Same Relative Volume

Some of my MP3s are too loud, others too soft, I can amplify & de-amp them and I have, but is it possible to have Audacity look at a group of separate files and adjust their volumes so that they’ll be at the same relative level? This is for listening to ambient-style songs in a playlist, not for burning a CD, that had been recorded at different levels apparently because some are barely audible while others come blasting out. Is this what Normalizing is for? I want each song to have uniform volume. Compression? It’s a lot of songs. Can it be done easily?
version 2.1.2 on Win 10

No. Normalizing is to amplify up to a specified peak level. For example, if you normalize a bunch of files to -1dB, then the maximum peak level will be -1 dB in each of the tracks. “Peak level” is not the same as “loudness”. For example, a solo acoustic guitar music may have high peaks (due to the initial “pluck” on the strings) but overall sound fairly quiet, whereas a “thrash metal” song may have a lower peak level but sound very much louder than the solo acoustic guitar.

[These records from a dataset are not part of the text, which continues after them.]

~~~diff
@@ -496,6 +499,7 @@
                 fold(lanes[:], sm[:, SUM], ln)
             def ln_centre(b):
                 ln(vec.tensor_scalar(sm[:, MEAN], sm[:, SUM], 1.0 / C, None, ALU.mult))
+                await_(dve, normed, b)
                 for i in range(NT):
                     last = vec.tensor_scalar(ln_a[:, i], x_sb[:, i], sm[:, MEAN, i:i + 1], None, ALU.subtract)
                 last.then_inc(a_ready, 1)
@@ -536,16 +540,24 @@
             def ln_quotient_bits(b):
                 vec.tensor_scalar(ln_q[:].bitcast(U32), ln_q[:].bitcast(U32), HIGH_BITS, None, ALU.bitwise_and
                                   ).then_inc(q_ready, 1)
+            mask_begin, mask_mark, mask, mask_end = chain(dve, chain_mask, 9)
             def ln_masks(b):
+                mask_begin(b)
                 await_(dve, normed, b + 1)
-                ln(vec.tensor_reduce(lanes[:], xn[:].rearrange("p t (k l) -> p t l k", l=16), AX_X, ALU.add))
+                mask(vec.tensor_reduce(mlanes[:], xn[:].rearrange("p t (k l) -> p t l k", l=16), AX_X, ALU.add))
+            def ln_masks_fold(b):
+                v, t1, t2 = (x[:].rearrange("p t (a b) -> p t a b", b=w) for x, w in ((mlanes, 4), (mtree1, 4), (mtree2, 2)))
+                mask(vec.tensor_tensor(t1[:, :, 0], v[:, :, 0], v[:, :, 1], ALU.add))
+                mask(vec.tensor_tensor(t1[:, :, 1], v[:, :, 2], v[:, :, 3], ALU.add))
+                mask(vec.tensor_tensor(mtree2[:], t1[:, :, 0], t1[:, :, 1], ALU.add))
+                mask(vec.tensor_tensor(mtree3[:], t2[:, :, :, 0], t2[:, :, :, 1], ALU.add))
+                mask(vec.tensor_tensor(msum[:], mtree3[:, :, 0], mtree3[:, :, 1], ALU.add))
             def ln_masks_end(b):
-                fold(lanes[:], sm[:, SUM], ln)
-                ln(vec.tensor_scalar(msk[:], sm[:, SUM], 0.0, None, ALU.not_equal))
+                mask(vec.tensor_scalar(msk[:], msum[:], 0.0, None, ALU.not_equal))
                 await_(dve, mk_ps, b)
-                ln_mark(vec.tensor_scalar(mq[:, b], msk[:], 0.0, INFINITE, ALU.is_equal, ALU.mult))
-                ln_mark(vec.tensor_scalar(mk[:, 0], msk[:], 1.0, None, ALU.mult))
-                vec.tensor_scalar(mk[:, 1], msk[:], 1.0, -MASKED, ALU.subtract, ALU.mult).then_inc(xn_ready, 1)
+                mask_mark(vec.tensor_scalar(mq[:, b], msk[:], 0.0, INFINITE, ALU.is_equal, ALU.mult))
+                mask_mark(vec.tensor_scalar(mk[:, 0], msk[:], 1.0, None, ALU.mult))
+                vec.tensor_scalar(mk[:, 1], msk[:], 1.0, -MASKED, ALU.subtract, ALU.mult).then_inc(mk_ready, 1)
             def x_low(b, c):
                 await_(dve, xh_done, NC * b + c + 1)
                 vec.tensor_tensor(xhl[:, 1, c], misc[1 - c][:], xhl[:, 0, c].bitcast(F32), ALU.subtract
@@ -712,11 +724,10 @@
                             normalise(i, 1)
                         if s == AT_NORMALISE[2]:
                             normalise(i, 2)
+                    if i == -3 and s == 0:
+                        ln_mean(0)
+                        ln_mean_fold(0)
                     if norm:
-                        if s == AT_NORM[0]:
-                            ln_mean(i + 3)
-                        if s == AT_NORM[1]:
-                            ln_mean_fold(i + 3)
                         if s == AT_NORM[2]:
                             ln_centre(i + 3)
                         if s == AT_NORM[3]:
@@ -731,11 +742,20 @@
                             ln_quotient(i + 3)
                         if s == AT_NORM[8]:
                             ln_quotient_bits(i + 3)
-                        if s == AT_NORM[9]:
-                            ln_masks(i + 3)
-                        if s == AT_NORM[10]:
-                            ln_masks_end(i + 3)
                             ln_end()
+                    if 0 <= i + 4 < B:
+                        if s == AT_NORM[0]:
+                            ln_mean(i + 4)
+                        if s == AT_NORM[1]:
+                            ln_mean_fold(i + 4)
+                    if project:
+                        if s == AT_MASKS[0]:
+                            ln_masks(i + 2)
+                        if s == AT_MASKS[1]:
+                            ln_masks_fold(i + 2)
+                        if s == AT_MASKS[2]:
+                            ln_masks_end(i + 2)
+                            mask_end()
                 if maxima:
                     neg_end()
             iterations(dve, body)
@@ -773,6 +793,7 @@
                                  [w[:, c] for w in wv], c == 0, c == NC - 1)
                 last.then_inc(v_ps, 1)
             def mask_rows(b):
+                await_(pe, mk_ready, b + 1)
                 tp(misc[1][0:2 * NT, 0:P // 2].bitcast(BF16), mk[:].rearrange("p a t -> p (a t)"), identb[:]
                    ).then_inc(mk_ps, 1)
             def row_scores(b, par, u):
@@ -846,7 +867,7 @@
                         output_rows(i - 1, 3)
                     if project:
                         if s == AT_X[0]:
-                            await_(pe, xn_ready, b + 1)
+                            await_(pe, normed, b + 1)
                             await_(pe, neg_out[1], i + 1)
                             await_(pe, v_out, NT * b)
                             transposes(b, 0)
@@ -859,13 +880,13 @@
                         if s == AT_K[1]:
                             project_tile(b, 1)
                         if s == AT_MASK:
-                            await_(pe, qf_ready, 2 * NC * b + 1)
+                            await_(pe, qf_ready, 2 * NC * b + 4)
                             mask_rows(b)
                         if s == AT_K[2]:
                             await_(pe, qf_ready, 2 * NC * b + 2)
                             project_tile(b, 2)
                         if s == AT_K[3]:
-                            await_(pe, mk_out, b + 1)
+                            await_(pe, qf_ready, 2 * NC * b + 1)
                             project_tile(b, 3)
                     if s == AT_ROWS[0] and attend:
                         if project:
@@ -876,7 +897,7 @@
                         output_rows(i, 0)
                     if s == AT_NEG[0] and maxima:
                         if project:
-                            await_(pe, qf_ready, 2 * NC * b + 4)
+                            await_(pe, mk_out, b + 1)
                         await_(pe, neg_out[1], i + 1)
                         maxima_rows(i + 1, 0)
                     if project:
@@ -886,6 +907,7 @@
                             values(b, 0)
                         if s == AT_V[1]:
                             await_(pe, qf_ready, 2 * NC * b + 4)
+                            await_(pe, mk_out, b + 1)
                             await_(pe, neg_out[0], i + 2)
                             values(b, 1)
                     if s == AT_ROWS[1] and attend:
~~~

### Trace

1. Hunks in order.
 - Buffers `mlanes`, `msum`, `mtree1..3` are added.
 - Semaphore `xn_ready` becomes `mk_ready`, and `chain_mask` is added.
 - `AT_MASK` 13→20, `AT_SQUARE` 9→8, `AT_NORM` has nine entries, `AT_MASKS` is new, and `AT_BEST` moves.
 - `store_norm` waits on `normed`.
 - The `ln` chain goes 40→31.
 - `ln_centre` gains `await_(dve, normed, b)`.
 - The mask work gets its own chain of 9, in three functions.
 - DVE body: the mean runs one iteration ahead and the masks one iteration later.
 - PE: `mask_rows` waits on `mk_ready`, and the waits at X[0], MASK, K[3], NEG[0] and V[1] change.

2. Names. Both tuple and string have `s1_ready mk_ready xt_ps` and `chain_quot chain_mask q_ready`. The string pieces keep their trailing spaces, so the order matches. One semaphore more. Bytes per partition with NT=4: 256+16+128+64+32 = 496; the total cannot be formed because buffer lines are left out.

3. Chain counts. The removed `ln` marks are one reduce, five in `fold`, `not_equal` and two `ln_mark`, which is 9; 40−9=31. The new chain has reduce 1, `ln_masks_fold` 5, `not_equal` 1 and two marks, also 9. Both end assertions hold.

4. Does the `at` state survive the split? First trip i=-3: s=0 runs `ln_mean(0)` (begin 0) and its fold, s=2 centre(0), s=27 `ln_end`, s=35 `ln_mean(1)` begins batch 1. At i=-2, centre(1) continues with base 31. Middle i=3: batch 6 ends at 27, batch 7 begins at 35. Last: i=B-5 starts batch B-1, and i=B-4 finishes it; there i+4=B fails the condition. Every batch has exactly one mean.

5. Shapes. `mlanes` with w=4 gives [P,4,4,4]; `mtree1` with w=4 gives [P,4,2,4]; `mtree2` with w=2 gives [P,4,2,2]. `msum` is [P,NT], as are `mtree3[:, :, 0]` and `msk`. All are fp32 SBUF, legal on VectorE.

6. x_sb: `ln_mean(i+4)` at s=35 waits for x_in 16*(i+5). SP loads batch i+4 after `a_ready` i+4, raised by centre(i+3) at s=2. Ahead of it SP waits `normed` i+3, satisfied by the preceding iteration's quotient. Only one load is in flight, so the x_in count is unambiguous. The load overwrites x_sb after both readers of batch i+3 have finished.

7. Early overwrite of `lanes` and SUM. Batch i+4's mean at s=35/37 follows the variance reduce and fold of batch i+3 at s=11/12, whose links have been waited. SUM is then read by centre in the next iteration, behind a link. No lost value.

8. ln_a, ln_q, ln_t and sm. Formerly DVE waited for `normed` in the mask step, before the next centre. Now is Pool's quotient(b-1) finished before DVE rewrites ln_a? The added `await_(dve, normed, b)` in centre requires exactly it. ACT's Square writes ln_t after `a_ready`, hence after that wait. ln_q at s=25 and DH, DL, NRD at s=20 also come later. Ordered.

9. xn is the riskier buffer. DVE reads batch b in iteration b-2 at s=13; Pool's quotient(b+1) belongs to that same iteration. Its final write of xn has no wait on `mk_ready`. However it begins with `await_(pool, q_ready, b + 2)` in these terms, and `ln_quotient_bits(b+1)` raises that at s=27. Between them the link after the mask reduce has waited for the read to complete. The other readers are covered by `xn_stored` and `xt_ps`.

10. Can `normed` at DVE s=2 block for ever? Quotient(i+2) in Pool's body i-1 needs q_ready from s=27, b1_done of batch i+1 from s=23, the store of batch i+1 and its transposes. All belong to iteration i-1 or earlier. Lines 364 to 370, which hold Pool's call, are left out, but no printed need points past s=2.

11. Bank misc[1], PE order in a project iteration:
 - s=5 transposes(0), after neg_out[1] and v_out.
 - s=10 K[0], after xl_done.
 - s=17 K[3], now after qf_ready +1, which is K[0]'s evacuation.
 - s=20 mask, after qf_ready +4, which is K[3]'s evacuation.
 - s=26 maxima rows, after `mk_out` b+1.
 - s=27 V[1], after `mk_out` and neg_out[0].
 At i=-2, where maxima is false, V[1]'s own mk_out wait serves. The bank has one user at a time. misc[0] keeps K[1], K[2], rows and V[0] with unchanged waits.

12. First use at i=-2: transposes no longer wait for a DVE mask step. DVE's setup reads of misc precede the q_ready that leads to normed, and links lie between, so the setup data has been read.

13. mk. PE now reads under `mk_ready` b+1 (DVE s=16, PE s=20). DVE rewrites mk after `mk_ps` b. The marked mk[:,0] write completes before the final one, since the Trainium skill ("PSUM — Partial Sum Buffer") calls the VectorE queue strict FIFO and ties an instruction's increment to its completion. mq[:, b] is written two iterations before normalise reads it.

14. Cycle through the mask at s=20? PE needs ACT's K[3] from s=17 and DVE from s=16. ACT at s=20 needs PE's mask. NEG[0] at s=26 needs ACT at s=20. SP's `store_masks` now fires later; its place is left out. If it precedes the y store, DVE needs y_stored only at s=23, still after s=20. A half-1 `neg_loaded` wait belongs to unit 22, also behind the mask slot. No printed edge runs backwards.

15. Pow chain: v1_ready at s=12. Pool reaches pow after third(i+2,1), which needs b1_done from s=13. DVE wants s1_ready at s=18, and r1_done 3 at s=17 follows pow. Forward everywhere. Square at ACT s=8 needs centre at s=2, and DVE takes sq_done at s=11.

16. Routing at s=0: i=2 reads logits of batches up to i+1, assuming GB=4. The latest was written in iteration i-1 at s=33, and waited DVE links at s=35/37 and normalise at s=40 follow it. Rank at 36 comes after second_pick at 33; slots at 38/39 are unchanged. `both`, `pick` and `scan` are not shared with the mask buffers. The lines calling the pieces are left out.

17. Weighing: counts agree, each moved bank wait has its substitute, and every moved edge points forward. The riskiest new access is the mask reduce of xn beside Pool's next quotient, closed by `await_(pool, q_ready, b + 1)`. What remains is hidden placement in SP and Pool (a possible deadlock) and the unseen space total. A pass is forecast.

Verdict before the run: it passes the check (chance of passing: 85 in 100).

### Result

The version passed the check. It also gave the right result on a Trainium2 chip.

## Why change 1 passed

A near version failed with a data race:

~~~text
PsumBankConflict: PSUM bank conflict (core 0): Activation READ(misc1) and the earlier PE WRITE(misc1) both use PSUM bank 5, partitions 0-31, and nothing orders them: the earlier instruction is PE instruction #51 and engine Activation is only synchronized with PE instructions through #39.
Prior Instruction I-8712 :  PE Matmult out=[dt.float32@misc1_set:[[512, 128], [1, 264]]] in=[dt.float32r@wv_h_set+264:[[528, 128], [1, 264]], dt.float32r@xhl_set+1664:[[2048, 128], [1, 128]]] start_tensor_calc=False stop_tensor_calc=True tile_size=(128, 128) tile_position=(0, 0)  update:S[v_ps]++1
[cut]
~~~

The best, quickest and easiest way is to use “Replay Gain” or “Sound Check”.
Many media players have a feature called “Replay Gain” (Apply products have a similar feature called “Sound Check”) which is designed specifically for this purpose.

How it works:
First you scan the tracks using the Replay Gain scanner in your media player. This writes metadata to the files saying how “loud” the track is. This is fairly fast - much quicker than using Audacity or any other audio editor.
Then you play the tracks with “Replay Gain” enabled. The player then automatically adjusts the playback volume so that all of the tracks play at about the same loudness.

Replay Gain has two modes when analyzing (scanning) the tracks. “Track mode” (each track is scanned individually) and “Album mode” (the selected tracks are assumed to be one continuous album, and the average loudness for the “album” is measured. You need to use “Track” mode.

Look in the documentation / manual for your media player for details about Replay Gain (or “Sound Check” if using an iplayer, iTunes or other Apple product).

One of the big advantages of this method is that it does not damage, or change in any way, the audio data in your MP3s. All it does is to analyze and add a special metadata “tag”.

Since you have MP3s, [u]MP3Gain[/u] is an alternative to ReplayGain or Sound Check.

The difference is that ReplayGain and Sound Check work at playback-time whereas MP3Gain “permanently”* changes the volume of the MP3 filess so it works with any MP3 player and any MP3-player software. (And, it works without re-encoding the MP3 so it’s fast and there’s no quality-loss.)

Note that since many (or most) commercial music is normalized (maximized) for 0dB peaks, including quiet-sounding songs, so the only way to match volumes is to reduce the volume of the louder files. Some people complain that their music is too-quiet after applying ReplayGain or MP3Gain, but that’s the trade-off.


The difference is that compression (or automatic volume control) works moment-to moment and the above methods work on whole songs (or on whole albums if you choose) so the dynamic contrast within the song is maintained. Compression can change (or damage) the character/quality of the song whereas ReplayGain is like setting the volume control to the “correct” level just before the song starts.

*It can be reversed but It might be a good idea to keep an “archive” of your unmolested MP3s.